Problem Statement: Combination Sum
Approach: Backtracking

Logicmojo - Updated Aug 28, 2021

Problem Statement: Combination Sum

Given an array of distinct integers candidates and a target integer target, return a list of all unique combinations of candidates where the chosen numbers sum to target. You may return the combinations in any order.

Example:

arr = [2,3,5], target = 8

Output: [[2,2,2,2],[2,3,3],[3,5]]

Approach: Backtracking

The approach for the problem is simple to find. Generally, in problems such as this, we are required to use backtracking. Because in such questions we are required to do a complete search and find the answer.

Algorithm:

1. If target == 0, it means we found solution, which is kept in curr_sol, so we add it to solution list of all found solutions.

2. If target if negative or k is more than number of candidates, we need to go back.

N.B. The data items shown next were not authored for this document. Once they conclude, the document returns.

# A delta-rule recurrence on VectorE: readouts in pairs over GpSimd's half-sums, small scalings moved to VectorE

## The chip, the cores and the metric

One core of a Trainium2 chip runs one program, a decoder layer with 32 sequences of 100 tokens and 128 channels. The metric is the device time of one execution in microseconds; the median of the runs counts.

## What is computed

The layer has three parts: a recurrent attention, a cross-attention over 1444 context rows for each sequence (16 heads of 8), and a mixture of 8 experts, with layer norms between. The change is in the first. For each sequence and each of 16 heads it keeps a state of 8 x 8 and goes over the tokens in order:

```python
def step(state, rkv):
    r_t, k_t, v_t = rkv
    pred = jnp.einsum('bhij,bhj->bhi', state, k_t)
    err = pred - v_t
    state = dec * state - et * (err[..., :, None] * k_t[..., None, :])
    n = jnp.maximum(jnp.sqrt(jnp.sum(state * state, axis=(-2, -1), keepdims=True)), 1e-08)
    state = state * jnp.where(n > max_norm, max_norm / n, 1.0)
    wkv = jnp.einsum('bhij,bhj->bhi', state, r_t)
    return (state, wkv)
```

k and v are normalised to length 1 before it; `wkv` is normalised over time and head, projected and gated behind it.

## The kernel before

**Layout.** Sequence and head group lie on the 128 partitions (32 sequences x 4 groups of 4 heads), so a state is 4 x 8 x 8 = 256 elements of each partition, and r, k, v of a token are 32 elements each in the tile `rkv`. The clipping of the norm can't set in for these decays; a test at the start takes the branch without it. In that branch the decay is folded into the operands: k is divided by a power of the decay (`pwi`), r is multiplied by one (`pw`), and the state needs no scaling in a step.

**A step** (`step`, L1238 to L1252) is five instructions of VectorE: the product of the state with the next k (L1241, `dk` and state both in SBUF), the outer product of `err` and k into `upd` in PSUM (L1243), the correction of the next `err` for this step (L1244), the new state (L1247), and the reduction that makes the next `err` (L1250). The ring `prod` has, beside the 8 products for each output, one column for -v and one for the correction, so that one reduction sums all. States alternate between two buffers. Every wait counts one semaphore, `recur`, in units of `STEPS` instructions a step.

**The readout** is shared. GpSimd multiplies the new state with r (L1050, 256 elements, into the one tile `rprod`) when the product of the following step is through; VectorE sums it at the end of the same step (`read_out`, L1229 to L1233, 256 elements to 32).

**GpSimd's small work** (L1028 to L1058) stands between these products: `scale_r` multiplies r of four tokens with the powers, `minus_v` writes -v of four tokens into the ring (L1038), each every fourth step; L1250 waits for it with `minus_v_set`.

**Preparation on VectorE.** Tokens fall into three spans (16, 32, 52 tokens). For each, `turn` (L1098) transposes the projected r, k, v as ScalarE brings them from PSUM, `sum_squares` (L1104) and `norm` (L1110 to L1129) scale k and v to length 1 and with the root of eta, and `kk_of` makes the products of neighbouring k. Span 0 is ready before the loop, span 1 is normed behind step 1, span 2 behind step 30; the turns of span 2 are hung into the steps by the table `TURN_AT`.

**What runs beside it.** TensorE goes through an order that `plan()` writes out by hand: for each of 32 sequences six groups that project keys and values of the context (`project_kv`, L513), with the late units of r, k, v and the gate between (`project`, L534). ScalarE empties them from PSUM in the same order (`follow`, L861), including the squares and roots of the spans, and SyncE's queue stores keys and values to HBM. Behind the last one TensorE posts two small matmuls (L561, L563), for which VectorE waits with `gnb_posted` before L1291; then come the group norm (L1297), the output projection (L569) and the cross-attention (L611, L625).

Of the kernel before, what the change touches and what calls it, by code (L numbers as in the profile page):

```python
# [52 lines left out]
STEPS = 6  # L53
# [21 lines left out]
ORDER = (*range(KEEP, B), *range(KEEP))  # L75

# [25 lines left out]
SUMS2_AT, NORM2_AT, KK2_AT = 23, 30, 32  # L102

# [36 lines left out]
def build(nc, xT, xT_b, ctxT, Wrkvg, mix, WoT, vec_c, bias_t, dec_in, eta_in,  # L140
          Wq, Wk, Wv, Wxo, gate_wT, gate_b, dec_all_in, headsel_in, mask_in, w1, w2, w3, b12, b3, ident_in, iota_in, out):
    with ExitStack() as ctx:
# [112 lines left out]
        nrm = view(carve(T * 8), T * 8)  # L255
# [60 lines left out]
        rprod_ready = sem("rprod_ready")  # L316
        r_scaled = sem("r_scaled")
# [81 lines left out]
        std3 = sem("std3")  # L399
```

3. Finally, for each candidate index in k,..., we run our function recursively with updated parameters.

C++ Implementation:

#include<bits/stdc++.h>

using namespace std;
class Solution {
  public:
    void findCombination(int ind, int target, vector < int > & arr, vector < vector < int >> & ans, vector < int > & ds) {
      if (ind == arr.size()) {
        if (target == 0) {
          ans.push_back(ds);
        }
        return;
      }
      // pick up the element 
      if (arr[ind] <= target) {
        ds.push_back(arr[ind]);
        findCombination(ind, target - arr[ind], arr, ans, ds);
        ds.pop_back();
      }

      findCombination(ind + 1, target, arr, ans, ds);

    }
  public:
    vector < vector < int >> combinationSum(vector < int > & candidates, int target) {
      vector < vector < int >> ans;
      vector < int > ds;
      findCombination(0, target, candidates, ans, ds);
      return ans;
    }
};
int main() {
  Solution obj;
  vector < int > v {2,3,6,7};
  int target = 7;

  vector < vector < int >> ans = obj.combinationSum(v, target);
  cout << "Combinations are: " << endl;
  for (int i = 0; i < ans.size(); i++) {
    for (int j = 0; j < ans[i].size(); j++)
      cout << ans[i][j] << " ";
    cout << endl;
  }
}

Python Implementation:

class Solution:
    def combinationSum(self, candidates, target):
        def BackTr(target, curr_sol, k):  
            if target == 0:
                self.sol.append(curr_sol)

            if target < 0 or k >= len(candidates):
                return

            for i in range(k, len(candidates)):
                BackTr(target - candidates[i], curr_sol + [candidates[i]], i)
        
        self.sol = []
        BackTr(target, [], 0)   
        return self.sol
ob1 = Solution()
print(ob1.combinationSum([2,3,5], 8))

Time Complexity: O(n^k) where n is the length of the array and k is the length of the longest possible combination

Space Complexity: O(k), for storing the path, which could be k long at most.

With this article at Logicmojo, you must have the complete idea of solving Combination Sum problem.